● Task to carry out
Work through the entries that follow and state how many lines contain the word "inputs". Only the number is wanted.

● Dataset records
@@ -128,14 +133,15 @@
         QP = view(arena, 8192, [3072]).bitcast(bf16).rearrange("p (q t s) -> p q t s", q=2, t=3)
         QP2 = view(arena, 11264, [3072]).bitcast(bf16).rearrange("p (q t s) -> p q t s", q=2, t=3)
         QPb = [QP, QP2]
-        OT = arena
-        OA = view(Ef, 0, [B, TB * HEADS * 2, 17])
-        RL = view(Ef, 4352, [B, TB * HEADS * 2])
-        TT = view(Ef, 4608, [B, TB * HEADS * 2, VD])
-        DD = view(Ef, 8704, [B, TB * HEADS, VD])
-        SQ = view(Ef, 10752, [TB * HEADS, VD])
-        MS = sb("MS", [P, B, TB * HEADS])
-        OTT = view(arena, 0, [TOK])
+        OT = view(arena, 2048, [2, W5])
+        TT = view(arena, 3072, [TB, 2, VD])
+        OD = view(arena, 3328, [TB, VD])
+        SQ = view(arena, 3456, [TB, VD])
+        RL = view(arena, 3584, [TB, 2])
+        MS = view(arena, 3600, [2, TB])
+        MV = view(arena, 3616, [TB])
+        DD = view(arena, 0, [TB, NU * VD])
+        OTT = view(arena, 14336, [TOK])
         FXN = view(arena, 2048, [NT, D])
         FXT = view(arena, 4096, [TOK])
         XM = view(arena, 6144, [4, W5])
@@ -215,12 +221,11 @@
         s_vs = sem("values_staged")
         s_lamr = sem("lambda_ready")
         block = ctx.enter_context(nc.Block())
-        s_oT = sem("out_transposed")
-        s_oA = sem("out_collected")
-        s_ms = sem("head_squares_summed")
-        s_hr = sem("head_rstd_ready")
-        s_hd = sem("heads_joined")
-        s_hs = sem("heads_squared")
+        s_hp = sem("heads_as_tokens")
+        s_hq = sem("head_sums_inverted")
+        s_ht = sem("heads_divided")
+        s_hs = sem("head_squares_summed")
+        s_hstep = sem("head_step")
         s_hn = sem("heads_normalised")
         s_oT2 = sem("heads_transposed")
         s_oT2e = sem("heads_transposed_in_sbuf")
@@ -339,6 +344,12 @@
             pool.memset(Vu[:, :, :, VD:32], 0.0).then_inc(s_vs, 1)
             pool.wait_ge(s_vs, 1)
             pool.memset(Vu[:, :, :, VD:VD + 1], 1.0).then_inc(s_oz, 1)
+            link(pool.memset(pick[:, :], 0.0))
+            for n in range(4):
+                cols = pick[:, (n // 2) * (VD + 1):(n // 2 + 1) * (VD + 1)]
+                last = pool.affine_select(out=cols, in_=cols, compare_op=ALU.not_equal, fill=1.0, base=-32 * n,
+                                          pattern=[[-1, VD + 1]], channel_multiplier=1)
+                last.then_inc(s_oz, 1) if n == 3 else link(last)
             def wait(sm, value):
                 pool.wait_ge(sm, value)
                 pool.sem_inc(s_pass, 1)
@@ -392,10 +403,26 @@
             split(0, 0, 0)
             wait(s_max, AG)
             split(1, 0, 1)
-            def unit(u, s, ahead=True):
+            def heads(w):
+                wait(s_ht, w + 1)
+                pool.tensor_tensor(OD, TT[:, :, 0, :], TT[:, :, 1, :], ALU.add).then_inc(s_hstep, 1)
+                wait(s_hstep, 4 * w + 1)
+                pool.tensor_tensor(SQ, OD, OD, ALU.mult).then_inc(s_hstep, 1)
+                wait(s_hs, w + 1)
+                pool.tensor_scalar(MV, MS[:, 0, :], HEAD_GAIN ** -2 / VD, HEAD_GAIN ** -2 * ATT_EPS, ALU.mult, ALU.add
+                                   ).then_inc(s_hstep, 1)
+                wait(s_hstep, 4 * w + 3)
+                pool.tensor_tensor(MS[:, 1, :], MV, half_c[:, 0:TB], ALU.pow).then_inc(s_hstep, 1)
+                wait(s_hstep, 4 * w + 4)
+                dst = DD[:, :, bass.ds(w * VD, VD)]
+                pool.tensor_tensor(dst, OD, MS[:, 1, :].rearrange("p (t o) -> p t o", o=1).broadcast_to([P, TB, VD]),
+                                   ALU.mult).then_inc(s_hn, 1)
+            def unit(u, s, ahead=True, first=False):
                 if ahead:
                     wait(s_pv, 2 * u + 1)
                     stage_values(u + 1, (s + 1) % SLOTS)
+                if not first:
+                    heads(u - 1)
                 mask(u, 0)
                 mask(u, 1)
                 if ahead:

---

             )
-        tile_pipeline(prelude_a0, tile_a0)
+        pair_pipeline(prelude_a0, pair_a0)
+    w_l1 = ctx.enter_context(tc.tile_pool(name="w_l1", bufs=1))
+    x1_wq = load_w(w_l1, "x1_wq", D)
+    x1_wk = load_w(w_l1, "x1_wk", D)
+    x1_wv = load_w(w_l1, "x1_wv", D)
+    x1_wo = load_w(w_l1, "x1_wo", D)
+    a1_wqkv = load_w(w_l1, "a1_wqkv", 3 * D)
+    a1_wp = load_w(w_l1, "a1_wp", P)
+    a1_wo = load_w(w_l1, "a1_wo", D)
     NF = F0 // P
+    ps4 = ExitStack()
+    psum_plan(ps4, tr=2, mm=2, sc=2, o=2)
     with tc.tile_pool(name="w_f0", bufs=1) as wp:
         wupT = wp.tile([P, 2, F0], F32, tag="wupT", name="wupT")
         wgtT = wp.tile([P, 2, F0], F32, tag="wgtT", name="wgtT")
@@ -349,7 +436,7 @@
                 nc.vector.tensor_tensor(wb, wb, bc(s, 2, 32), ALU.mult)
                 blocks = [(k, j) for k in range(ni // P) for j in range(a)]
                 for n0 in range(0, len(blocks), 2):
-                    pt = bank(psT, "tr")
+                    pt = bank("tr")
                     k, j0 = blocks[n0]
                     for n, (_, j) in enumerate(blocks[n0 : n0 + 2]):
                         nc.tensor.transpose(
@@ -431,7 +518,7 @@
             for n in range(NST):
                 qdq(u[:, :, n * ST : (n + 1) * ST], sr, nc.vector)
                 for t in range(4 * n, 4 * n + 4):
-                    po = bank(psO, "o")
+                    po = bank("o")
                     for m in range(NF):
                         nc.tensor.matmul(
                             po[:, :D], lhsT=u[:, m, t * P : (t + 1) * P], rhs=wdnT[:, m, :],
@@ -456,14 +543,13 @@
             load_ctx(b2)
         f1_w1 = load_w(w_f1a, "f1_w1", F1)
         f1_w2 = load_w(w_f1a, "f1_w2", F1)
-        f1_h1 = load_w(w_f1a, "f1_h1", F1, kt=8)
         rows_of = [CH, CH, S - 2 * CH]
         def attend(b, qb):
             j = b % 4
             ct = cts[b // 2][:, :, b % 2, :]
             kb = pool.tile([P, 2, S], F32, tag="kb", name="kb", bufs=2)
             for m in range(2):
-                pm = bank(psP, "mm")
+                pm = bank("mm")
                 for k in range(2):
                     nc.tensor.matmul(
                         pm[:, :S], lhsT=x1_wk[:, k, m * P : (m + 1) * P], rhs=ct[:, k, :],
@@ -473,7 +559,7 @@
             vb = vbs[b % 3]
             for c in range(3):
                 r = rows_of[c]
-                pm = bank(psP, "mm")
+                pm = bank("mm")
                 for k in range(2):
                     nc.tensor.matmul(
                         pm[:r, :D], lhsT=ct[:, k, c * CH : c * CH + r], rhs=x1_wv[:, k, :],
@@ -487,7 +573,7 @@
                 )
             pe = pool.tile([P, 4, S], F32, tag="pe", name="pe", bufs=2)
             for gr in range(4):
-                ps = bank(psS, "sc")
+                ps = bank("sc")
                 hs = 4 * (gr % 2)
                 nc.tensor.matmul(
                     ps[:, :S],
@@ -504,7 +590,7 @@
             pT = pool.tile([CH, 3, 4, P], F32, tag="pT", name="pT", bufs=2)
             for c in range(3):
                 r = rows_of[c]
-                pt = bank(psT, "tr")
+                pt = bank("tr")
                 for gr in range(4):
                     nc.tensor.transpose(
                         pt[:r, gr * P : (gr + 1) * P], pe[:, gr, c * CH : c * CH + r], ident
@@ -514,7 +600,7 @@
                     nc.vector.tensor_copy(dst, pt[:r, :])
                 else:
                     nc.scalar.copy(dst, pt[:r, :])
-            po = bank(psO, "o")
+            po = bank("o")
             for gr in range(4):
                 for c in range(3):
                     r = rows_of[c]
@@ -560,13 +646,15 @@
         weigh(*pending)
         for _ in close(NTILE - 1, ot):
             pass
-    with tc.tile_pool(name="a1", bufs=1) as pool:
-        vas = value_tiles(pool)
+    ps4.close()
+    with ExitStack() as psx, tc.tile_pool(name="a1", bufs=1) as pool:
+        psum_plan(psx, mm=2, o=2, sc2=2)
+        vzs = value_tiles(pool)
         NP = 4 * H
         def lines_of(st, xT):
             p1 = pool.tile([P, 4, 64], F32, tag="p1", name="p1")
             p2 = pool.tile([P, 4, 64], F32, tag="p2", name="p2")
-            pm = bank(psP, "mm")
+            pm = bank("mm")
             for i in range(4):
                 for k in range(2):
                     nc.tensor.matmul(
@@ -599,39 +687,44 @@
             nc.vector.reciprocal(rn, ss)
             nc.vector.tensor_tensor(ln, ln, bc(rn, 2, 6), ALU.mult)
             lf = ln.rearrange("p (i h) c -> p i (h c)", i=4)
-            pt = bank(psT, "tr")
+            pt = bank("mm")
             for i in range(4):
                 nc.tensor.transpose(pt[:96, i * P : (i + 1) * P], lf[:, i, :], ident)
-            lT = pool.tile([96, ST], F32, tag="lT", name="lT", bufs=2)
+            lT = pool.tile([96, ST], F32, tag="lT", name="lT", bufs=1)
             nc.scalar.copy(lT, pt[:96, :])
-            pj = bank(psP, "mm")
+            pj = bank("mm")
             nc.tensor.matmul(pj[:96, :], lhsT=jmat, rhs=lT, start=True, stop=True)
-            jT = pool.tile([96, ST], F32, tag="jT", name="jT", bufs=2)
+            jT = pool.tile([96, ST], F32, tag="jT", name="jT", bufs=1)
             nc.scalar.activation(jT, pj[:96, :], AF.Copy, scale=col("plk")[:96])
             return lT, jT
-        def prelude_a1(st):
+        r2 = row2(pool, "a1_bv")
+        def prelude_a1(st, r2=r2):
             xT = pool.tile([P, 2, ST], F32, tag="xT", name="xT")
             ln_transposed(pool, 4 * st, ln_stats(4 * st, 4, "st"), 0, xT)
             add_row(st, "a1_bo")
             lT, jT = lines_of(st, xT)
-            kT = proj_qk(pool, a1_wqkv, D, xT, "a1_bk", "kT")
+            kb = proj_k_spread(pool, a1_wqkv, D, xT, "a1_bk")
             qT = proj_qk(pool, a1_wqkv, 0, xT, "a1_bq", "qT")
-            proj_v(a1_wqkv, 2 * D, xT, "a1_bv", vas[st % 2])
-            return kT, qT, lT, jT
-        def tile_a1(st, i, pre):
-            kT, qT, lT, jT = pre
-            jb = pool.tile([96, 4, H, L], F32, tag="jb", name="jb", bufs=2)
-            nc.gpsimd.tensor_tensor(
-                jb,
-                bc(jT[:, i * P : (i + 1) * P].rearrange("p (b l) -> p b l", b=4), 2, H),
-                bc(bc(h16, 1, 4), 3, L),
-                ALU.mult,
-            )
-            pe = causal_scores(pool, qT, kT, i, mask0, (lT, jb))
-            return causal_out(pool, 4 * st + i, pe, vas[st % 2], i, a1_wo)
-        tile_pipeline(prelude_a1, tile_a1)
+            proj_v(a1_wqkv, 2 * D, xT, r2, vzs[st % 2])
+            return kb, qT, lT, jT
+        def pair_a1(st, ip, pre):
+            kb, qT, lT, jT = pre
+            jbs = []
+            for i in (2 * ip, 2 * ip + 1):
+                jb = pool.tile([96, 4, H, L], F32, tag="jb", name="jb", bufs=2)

* * *

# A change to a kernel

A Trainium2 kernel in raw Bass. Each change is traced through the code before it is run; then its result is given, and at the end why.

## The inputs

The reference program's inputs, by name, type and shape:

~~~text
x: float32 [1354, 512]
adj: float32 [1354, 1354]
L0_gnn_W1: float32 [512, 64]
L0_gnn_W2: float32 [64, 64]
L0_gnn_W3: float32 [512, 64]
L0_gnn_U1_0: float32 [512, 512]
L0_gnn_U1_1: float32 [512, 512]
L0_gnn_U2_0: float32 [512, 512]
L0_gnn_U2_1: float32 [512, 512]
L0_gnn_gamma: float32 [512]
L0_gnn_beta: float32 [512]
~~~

● Written solution
2